A spatial distribution map of medium- and low-yield cropland is necessary for planning cropland improvement and meeting the demand for food security in China. In this study, a spatial distribution map of high-, medium-, and low-yield cropland was developed from satellite observation data at a spatial resolution of 500 m. Based on this map and the estimated actual cropland productivity, the potential productivity from promoting medium- and low-yield cropland was estimated. The results of this study showed that:
(1) The proportional areas of high-, medium-, and low-yield cropland in China were approximately 20.66%, 39.56%, and 39.78%, respectively. About 75% of low-yield cropland was located in the hilly and mountainous areas.

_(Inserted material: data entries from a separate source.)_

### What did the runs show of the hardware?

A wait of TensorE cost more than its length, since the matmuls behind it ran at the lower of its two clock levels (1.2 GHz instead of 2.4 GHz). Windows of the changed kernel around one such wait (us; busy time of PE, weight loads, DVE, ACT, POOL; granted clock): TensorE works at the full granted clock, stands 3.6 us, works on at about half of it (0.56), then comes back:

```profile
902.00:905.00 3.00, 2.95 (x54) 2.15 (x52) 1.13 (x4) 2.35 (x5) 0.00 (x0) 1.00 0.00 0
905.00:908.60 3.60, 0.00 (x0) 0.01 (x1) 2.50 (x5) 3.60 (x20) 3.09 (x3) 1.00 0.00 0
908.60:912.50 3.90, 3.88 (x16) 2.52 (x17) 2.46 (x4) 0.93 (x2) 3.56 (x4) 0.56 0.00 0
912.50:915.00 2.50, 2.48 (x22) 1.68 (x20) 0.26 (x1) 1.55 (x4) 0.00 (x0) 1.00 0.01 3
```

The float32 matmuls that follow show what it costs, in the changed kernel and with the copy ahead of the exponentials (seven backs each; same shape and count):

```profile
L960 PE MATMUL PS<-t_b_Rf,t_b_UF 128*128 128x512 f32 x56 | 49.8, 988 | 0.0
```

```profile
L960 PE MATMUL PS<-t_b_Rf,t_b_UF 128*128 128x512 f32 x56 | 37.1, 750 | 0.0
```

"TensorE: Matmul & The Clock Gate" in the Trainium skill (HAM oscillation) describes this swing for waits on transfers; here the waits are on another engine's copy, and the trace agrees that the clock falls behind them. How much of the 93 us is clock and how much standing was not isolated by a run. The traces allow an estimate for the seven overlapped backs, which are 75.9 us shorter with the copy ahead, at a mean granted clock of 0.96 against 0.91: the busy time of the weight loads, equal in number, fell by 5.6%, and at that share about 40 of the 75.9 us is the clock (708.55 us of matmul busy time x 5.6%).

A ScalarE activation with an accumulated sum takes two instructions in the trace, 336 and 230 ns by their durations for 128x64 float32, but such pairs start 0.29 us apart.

In the plain areas, about 48% of the cropland was medium-yield, followed by high-yield cropland (28%), and the low-yield area was similar to the high-yield area.
(2) Of China’s medium- and low-yield cropland areas, more than 85% was distributed in Guizhou, Hunan, Heilongjiang, Tianjin, Inner Mongolia, Beijing, Guangxi, Gansu, Sichuan, Xinjiang, and Chongqing. Tibet, Guizhou, and Yunnan had the highest proportional areas (>60%) of low-yield cropland. The three provinces of Heilongjiang, Sichuan, and Inner Mongolia had the largest cropland area, but their high-yield areas covered no more than 15% of the total cropland area.
(3) In the case where all medium-yield cropland is improved to high-yield cropland and all low-yield cropland is improved to medium-yield cropland, the productivity of medium- and low-yield cropland would increase 19% and 24%, respectively. The promoted potential of medium-yield cropland productivity was 2.44 times of that of low-yield cropland.

5 Discussion

Cropland is classified into seven grades according to cropland quality in the “Distribution of medium- and low-yield cropland and the potential of grain productivity in China (1988).” The seven grades are aggregated into high-, medium-, and low-yield cropland. The areas of high-, medium-, and low-yield cropland account for 32.16%, 32.90%, and 34.94% of the national cropland area, respectively (Lin, 2008). According to the “Cropland resources and their development and utilization in China (1992),” based on the average yield method (Agricultural Natural Resources and Agricultural Regional Planning Institute of Chinese Academy of Agricultural Sciences, 1992; Lin, 2008), the proportional areas of high-, medium-, and low-yield cropland are 21.54%, 37.24%, and 41.22%, respectively. Based on the potential productivity method, the area of high-, medium-, and low-yield cropland accounted for approximately 34.92%, 41.95%, and 23.14%, respectively. The proportional area of high-, medium-, and low-yield cropland obtained in this study were similar to those of “Cropland resources and their development and utilization in China.” However, the proportional area of high-yield cropland was lower than that of the other two methods. The results of each method have the ability to reflect the regional patterns of cropland quality. However, the difference between the previous studies and our study is that, county scale is the smallest spatial unit that can be identified in the previous studies, while a grid detail of 500 m resolution can be identified in this study.
Faced with limited arable land resources, improving the efficiency of cropland utilization is the only choice for the sustainable development of agriculture and national food security. The detailed spatial patterns of high-, medium-, and low-yield cropland are the basis for a comprehensive improvement of cropland. The notable development of remote sensing technology and ecosystem productivity models made it possible to identify high-, medium-, and low-yield cropland. Remote sensing-based ecosystem productivity models can estimate the spatial patterns of cropland NPP at the grid level and therefore largely improve the spatial precision of high-, medium-, and low-yield cropland distribution relative to traditional county statistics data-based methods. Moreover, remote sensing information can reflect the comprehensive effects of natural conditions and management on crop growth. Based on the cropping system zones of China, high-, medium-, and low-yield cropland are classified under different natural and socio-economic conditions, so cropland quality can be identified region-by-region, rather than classified by a nationwide standard. In this study, cropland productivity was calculated based on 500-m MODIS datasets. To eliminate the effect of mixed pixels on the classification criteria of high-, medium-, and low-yield cropland, the NPP values of pixels with a cropland area proportion of not less than 50% were used in each agricultural region, and cropland was the major land use type. However, this method is not effective to reduce the uncertainty in those pixels with low proportional areas of cropland. Therefore, productivity data at higher spatial resolutions is required for a more accurate planning of medium- and low-yield cropland improvement.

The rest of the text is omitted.